But it has also charted a path that is independent from, if parallel to, al-Qaeda. This derives from Indonesia's Darul Islam organisation, which through armed rebellion attempted to establish an Indonesian Islamic state in the 1950s.

The legacy of Darul Islam lives on in Jemaah Islamiah, as well as a number of other jihadist organisations in Indonesia. These are grouped together under the Islamist umbrella organisation Indonesian Mujahideen Council, established in 2000 by Abu Bakar Bashir, who also inherited the position of Jemaah Islamiah's amir (commander or leader).

It is the explicit intention of the Mujahideen Council to turn the country into an Islamic state. The distinction within this organisation is between those whose methods are more limited, and those who regard terrorism against non-believers as acceptable, or even desirable.

Terrorism is usually understood as having two purposes. The first is to compel the target of the attack to comply with the wishes of the attacker. In this, Jemaah Islamiah and its associates want to purge Indonesia of Western and other non-Islamic influences. Bali is a good place to start, being a haven for Western tourists, and having a Hindu population. A second purpose is to increase state repression, thereby forcing sympathisers into the arms of the terrorists and their more radical agenda. This is exacerbated within Islam by the requirement for Muslims to defend other Muslims in the face of what is claimed as religious persecution.

This second purpose appears to be the stronger reason for the continued attacks, as it has a deeper and longer lasting impact within Indonesia itself.

The split within Jemaah Islamiah over its bombing strategy, and the loss of members to arrest, means it has been unable to work alone. It has thus tapped in to the Mujahideen Council for practical support, in particular to members of the remnant Darul Islam movement, which provided the suicide bomber for the Australian embassy attack. In this, the intention of forcing sympathisers into the arms of Jemaah Islamiah's harder faction is succeeding.

The latest Bali attacks bear the hallmarks of Jemaah Islamiah, but probably again included the assistance of Darul Islam or other Mujahideen Council members.

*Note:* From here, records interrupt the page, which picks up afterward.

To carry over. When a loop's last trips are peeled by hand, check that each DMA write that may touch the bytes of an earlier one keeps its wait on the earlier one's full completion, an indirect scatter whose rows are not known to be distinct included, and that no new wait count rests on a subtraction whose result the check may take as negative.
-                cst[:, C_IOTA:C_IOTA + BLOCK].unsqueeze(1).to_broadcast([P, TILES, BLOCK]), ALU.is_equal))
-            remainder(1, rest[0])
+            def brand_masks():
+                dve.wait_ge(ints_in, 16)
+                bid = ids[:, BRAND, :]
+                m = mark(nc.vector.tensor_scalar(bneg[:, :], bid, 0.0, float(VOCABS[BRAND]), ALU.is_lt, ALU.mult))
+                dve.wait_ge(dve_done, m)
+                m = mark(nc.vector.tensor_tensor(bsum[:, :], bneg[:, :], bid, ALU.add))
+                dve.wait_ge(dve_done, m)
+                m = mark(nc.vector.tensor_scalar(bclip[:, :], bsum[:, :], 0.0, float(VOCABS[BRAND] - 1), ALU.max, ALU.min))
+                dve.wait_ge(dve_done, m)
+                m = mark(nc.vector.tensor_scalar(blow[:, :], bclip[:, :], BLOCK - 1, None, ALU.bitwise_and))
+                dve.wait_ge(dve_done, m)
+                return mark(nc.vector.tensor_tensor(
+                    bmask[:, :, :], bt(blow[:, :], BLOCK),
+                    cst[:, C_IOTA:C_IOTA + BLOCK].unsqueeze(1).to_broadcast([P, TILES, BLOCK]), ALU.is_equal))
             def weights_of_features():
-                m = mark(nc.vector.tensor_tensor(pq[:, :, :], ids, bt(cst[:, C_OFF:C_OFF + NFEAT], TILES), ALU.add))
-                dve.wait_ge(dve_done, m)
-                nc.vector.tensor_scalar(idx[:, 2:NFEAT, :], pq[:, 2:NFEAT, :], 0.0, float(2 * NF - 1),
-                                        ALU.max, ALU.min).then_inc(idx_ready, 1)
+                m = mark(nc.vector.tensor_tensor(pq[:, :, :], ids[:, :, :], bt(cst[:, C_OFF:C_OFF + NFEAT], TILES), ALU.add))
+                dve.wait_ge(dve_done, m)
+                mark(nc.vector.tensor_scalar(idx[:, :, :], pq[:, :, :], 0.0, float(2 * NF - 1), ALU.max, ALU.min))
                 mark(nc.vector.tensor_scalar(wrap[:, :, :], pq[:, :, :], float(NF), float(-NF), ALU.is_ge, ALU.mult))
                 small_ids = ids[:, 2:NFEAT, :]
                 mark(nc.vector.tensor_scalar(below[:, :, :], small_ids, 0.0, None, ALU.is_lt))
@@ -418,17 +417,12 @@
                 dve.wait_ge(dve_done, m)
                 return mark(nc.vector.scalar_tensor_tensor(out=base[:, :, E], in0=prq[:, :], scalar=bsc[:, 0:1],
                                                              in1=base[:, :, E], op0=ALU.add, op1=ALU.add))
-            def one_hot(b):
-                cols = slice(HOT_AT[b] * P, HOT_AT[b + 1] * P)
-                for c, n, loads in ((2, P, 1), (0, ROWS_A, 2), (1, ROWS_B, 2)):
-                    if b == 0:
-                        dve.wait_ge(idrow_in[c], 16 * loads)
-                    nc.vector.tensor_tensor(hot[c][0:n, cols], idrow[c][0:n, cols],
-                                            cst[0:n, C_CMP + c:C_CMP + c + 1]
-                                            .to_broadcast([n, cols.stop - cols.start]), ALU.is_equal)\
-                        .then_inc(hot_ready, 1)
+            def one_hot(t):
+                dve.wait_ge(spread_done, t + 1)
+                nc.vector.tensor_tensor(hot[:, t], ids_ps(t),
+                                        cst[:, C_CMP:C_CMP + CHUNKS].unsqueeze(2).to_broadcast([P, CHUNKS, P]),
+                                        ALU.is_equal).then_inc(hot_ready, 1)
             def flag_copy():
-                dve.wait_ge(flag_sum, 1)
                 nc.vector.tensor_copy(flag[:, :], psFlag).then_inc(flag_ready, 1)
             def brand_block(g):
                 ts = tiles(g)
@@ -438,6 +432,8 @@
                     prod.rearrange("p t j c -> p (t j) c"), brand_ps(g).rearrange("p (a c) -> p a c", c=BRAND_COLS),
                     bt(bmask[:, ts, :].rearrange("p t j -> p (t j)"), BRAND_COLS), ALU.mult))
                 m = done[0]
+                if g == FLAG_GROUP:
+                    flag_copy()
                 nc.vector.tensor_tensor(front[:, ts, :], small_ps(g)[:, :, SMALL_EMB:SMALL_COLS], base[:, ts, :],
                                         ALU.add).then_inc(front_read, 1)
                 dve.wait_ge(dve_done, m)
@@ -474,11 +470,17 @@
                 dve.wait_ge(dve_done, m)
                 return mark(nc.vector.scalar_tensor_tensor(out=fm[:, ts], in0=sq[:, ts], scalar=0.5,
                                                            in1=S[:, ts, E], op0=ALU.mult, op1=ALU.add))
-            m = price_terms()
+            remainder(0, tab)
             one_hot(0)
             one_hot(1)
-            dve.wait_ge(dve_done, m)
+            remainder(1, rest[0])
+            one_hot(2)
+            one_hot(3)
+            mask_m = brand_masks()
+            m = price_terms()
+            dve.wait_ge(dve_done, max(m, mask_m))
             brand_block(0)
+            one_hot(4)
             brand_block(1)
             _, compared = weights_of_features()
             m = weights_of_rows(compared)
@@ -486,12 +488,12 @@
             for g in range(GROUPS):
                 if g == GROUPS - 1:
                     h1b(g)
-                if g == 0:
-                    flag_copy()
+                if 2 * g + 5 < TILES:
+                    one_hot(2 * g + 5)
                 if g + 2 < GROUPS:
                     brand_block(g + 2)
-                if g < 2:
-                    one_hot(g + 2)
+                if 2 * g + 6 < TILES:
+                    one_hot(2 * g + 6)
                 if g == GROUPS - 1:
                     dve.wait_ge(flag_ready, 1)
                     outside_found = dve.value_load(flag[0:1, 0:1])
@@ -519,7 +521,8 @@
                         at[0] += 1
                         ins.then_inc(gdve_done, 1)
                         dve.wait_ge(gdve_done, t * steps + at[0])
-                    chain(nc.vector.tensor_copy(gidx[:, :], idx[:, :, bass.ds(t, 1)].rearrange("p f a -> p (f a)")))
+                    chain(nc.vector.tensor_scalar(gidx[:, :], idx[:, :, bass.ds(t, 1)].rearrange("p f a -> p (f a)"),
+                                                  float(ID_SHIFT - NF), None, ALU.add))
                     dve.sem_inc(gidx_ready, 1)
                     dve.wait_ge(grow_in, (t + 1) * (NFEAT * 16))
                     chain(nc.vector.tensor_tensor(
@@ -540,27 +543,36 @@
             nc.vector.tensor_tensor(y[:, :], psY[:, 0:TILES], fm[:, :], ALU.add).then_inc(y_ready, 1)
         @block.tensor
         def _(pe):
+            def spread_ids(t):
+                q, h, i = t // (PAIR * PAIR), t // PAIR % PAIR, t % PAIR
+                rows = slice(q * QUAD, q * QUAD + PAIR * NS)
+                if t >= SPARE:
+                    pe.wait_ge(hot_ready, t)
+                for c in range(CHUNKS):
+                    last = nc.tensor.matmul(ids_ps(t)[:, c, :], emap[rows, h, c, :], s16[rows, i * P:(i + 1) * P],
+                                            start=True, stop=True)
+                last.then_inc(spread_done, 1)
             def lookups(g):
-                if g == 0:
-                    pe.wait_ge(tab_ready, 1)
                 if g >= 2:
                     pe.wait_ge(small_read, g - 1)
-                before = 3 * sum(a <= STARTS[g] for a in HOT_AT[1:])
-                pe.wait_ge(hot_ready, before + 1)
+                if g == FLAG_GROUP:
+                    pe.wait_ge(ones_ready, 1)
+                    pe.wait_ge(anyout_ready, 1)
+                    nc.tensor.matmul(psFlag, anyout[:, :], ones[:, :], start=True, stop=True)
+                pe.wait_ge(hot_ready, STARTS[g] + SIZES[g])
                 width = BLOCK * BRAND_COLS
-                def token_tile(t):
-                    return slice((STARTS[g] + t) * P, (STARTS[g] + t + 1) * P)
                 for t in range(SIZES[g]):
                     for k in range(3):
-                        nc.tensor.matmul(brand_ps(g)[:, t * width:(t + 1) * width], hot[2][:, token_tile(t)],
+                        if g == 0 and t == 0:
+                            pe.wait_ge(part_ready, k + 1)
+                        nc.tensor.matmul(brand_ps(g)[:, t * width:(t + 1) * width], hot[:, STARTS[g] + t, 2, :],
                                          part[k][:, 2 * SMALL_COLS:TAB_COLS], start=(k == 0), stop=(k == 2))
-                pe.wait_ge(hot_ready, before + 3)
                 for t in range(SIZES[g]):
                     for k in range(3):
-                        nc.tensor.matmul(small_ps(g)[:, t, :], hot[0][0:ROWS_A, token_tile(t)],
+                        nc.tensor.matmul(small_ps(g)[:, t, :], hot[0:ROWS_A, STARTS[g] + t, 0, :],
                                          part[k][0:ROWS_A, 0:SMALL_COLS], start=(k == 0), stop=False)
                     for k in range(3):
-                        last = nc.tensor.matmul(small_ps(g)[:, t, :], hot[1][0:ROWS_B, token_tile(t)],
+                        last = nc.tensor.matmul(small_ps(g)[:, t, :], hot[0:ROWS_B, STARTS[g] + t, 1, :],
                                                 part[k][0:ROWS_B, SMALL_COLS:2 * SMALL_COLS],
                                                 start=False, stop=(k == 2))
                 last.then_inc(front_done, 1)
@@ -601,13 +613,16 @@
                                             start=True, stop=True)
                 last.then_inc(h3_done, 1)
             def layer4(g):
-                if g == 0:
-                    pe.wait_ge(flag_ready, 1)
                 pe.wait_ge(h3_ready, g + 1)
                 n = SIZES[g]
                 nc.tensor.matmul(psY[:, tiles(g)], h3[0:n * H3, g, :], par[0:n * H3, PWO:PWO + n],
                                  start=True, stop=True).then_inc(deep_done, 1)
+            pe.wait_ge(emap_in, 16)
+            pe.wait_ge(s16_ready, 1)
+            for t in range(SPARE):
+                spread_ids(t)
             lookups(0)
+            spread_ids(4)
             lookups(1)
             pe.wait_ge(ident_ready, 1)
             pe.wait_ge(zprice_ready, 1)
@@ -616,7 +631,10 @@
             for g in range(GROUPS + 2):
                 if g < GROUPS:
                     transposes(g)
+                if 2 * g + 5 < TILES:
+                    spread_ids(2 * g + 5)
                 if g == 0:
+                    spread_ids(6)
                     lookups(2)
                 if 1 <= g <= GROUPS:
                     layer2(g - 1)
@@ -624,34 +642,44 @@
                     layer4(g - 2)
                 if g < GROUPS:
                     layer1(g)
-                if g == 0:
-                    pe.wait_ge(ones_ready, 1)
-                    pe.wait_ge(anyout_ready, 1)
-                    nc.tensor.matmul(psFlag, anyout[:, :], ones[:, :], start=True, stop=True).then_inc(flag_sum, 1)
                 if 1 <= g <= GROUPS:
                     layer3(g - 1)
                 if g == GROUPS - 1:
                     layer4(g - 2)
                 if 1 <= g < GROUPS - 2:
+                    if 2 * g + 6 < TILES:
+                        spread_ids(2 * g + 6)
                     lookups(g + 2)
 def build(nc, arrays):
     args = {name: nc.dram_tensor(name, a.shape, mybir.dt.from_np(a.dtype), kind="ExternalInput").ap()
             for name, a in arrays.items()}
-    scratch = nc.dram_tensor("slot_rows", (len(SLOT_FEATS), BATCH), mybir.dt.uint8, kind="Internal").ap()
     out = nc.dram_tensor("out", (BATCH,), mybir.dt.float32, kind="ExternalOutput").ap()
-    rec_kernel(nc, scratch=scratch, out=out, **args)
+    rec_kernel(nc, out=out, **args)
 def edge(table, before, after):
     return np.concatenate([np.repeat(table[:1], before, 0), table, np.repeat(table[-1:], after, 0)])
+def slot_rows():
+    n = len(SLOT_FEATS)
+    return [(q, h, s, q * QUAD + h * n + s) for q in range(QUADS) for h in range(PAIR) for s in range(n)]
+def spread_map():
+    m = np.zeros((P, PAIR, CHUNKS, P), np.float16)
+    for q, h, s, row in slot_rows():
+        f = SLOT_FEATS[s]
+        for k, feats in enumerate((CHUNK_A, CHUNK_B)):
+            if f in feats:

In response to the bombings, the Indonesian Government will again crack down on Islamic terrorists,

but this will also have the effect of sharpening the divide between those who favour an Islamic state and those who do not, pushing many Islamists further towards the terrorists.

In particular, longstanding calls for the Indonesian Government to declare Jemaah Islamiah a terrorist organisation and proscribe it will polarise many Muslims, probably increase its active support base and provide potential new recruits. Not acting against Jemaah Islamiah, however, will show that it is winning.

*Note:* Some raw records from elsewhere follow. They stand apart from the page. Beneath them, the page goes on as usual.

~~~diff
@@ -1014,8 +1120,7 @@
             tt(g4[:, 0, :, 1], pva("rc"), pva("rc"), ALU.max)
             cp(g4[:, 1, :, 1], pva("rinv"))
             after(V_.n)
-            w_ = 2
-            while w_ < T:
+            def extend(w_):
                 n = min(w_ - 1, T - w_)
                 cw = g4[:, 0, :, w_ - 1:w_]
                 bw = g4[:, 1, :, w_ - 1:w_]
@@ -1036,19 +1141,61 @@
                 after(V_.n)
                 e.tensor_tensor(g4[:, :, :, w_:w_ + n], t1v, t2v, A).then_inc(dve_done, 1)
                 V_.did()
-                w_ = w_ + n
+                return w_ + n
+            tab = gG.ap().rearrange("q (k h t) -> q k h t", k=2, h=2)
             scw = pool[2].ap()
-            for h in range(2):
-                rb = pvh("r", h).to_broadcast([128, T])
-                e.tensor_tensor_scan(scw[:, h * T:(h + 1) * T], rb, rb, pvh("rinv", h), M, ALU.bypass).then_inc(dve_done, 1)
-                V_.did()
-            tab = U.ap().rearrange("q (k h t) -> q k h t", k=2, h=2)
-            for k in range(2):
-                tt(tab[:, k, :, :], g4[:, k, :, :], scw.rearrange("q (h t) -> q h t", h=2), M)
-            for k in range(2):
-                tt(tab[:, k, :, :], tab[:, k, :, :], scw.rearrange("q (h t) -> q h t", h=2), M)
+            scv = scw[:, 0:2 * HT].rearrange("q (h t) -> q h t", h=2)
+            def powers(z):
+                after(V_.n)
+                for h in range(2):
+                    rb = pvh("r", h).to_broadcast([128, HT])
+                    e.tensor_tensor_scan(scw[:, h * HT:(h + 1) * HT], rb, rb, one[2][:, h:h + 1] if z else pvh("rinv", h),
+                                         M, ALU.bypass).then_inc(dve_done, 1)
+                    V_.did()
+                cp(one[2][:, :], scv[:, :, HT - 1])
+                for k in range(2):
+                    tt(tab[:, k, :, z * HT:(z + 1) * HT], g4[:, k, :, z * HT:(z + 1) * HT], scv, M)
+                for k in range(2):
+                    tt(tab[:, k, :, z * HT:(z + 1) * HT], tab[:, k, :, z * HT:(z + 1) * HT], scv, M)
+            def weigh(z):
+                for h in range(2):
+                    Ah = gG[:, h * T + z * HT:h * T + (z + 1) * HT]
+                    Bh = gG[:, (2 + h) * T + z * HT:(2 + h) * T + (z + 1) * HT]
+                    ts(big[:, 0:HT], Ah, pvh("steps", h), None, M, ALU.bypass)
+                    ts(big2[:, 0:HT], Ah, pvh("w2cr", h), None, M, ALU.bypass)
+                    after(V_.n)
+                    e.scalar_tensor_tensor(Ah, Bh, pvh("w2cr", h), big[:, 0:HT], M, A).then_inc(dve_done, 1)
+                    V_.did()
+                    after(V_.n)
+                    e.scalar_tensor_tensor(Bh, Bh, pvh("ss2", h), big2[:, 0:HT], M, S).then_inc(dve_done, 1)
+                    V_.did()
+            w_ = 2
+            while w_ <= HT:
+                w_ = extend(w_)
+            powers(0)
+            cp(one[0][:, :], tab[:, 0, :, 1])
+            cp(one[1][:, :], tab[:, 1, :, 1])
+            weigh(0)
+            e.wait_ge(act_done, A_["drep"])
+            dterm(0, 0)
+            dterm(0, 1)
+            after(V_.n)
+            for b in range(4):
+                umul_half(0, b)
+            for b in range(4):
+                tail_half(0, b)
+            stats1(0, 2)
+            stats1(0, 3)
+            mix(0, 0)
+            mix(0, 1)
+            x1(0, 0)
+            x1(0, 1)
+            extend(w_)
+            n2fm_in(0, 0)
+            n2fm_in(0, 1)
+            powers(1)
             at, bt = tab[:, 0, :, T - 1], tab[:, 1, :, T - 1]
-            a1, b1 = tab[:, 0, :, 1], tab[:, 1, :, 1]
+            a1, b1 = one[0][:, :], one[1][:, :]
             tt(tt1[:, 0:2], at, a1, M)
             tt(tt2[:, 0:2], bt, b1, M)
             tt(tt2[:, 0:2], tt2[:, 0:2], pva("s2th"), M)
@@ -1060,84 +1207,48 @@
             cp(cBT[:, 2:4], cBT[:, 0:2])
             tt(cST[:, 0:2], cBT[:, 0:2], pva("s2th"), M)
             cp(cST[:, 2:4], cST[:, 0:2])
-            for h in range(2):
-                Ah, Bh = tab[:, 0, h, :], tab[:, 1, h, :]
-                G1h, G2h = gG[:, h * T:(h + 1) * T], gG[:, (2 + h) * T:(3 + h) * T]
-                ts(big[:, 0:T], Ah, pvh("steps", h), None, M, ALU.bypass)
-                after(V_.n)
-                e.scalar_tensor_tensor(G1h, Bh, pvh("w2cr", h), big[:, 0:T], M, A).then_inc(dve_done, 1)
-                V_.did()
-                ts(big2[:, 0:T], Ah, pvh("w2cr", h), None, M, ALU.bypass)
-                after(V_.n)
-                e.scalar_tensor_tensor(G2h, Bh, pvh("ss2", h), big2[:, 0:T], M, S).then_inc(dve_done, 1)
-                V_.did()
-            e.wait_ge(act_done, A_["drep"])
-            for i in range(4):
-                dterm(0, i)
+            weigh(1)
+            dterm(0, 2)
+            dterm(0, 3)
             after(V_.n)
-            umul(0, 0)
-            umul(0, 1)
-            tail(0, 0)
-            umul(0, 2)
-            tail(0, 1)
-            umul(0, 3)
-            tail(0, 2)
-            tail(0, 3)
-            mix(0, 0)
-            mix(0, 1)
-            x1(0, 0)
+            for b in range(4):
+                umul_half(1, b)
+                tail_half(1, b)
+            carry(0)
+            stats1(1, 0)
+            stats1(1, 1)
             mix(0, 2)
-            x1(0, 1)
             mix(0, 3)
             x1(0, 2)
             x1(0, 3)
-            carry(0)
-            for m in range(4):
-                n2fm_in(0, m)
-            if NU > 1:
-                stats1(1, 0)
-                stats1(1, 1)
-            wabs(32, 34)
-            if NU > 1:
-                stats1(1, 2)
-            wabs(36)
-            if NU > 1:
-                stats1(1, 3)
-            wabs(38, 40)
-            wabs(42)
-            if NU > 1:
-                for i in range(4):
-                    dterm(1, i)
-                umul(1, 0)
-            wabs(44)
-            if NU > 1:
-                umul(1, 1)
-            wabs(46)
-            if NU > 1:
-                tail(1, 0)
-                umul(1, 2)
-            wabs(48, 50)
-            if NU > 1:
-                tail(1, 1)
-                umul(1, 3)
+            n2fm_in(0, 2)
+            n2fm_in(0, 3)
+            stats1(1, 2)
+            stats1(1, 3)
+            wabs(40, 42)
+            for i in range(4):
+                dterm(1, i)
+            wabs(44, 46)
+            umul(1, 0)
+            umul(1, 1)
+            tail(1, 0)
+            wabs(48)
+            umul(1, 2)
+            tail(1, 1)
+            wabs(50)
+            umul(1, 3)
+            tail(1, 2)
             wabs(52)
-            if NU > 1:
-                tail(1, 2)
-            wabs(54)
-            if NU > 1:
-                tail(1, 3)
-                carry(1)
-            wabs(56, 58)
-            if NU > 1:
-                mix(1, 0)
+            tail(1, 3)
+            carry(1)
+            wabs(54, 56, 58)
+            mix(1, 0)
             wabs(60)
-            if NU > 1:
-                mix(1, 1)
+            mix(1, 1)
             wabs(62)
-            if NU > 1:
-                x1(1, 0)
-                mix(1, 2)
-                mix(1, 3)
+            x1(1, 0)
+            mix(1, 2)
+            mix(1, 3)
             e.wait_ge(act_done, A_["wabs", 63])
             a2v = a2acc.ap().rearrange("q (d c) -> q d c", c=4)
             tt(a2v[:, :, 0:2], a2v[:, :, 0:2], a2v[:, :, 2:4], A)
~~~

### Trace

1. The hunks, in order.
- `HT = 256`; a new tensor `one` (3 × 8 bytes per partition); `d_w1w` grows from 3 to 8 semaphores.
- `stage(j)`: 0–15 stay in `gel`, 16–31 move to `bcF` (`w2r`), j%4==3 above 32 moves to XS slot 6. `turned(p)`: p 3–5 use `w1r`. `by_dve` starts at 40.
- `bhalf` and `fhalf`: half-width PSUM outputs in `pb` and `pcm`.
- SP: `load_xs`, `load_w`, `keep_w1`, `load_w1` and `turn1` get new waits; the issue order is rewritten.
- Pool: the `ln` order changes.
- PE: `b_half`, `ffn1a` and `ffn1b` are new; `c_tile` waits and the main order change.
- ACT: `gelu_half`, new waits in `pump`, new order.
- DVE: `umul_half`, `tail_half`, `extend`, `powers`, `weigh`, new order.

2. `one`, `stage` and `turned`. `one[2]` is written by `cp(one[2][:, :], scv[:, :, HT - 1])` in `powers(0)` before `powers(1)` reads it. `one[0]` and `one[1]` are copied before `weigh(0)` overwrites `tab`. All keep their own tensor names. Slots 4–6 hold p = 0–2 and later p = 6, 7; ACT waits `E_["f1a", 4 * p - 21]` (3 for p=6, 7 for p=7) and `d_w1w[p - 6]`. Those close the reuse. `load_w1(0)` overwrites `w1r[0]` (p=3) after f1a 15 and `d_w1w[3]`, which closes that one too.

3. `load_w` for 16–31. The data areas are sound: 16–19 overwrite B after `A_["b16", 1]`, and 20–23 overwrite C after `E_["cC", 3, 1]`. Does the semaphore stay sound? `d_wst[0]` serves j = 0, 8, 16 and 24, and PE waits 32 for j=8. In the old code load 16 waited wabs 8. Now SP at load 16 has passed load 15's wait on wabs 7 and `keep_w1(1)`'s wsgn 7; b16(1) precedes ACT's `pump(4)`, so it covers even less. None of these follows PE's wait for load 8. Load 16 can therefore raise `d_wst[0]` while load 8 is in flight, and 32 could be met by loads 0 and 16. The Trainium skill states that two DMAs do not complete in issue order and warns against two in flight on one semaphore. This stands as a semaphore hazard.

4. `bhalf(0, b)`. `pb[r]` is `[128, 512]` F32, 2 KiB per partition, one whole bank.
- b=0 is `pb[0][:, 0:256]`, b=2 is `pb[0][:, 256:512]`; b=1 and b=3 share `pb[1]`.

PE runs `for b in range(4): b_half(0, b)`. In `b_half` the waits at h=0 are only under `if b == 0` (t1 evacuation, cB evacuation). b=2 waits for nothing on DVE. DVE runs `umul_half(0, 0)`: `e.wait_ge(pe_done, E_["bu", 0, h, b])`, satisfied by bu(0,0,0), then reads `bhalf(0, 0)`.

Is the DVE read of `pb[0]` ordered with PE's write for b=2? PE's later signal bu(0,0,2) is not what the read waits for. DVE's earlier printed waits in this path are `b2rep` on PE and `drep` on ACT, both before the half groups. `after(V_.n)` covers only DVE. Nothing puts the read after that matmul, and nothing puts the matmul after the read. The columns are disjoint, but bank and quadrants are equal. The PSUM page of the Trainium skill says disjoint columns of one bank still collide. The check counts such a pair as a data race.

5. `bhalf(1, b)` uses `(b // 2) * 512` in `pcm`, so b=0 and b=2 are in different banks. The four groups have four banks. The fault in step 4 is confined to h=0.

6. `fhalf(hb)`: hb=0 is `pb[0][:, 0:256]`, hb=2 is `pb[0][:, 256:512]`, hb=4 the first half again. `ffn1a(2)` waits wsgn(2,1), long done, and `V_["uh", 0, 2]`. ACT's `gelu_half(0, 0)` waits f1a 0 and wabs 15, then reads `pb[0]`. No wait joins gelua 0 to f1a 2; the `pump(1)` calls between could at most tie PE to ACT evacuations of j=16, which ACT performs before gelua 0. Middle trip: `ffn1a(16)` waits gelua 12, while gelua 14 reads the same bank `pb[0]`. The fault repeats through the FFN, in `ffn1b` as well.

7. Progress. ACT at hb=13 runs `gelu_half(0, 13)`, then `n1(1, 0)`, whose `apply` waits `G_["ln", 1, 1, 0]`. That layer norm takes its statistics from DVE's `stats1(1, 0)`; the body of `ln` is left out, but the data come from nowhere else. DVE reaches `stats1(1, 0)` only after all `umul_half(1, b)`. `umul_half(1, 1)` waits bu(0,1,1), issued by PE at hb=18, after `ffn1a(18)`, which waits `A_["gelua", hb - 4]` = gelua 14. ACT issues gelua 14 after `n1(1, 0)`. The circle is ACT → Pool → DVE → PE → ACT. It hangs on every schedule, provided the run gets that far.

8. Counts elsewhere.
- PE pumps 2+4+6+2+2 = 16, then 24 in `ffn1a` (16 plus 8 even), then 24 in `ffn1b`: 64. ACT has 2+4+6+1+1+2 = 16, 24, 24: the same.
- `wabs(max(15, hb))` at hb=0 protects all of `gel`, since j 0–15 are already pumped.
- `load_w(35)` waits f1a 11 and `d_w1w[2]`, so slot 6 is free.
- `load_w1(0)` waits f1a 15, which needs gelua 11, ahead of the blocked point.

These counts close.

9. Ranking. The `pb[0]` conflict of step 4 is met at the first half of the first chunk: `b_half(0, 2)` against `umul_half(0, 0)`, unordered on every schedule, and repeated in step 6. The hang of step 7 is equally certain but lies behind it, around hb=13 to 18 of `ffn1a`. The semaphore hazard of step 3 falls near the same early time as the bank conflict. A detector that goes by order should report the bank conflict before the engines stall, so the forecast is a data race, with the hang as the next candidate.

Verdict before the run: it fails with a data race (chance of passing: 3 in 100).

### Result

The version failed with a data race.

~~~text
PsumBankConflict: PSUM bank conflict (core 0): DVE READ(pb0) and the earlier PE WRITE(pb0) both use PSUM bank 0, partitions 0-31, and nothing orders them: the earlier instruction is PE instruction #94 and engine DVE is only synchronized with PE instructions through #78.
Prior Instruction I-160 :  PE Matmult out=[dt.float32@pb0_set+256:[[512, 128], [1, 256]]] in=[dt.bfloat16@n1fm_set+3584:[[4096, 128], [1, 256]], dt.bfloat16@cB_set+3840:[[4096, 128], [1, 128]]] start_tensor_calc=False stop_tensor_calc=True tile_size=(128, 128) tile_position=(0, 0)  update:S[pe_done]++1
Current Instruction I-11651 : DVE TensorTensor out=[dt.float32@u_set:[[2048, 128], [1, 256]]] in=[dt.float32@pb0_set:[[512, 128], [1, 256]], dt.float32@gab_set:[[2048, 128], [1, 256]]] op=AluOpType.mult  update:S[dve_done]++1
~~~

Either way, jihadist Islam in Indonesia will remain and may strengthen. That Balinese, Westerners generally and Australians in particular are victims of this militant agenda locates them as suitable collateral damage in a more focused Jemaah Islamiah strategy.

Dr Damien Kingsbury is senior lecturer in the School of Political and International Studies, Deakin University, and is author of The Politics of Indonesia (Oxford University Press).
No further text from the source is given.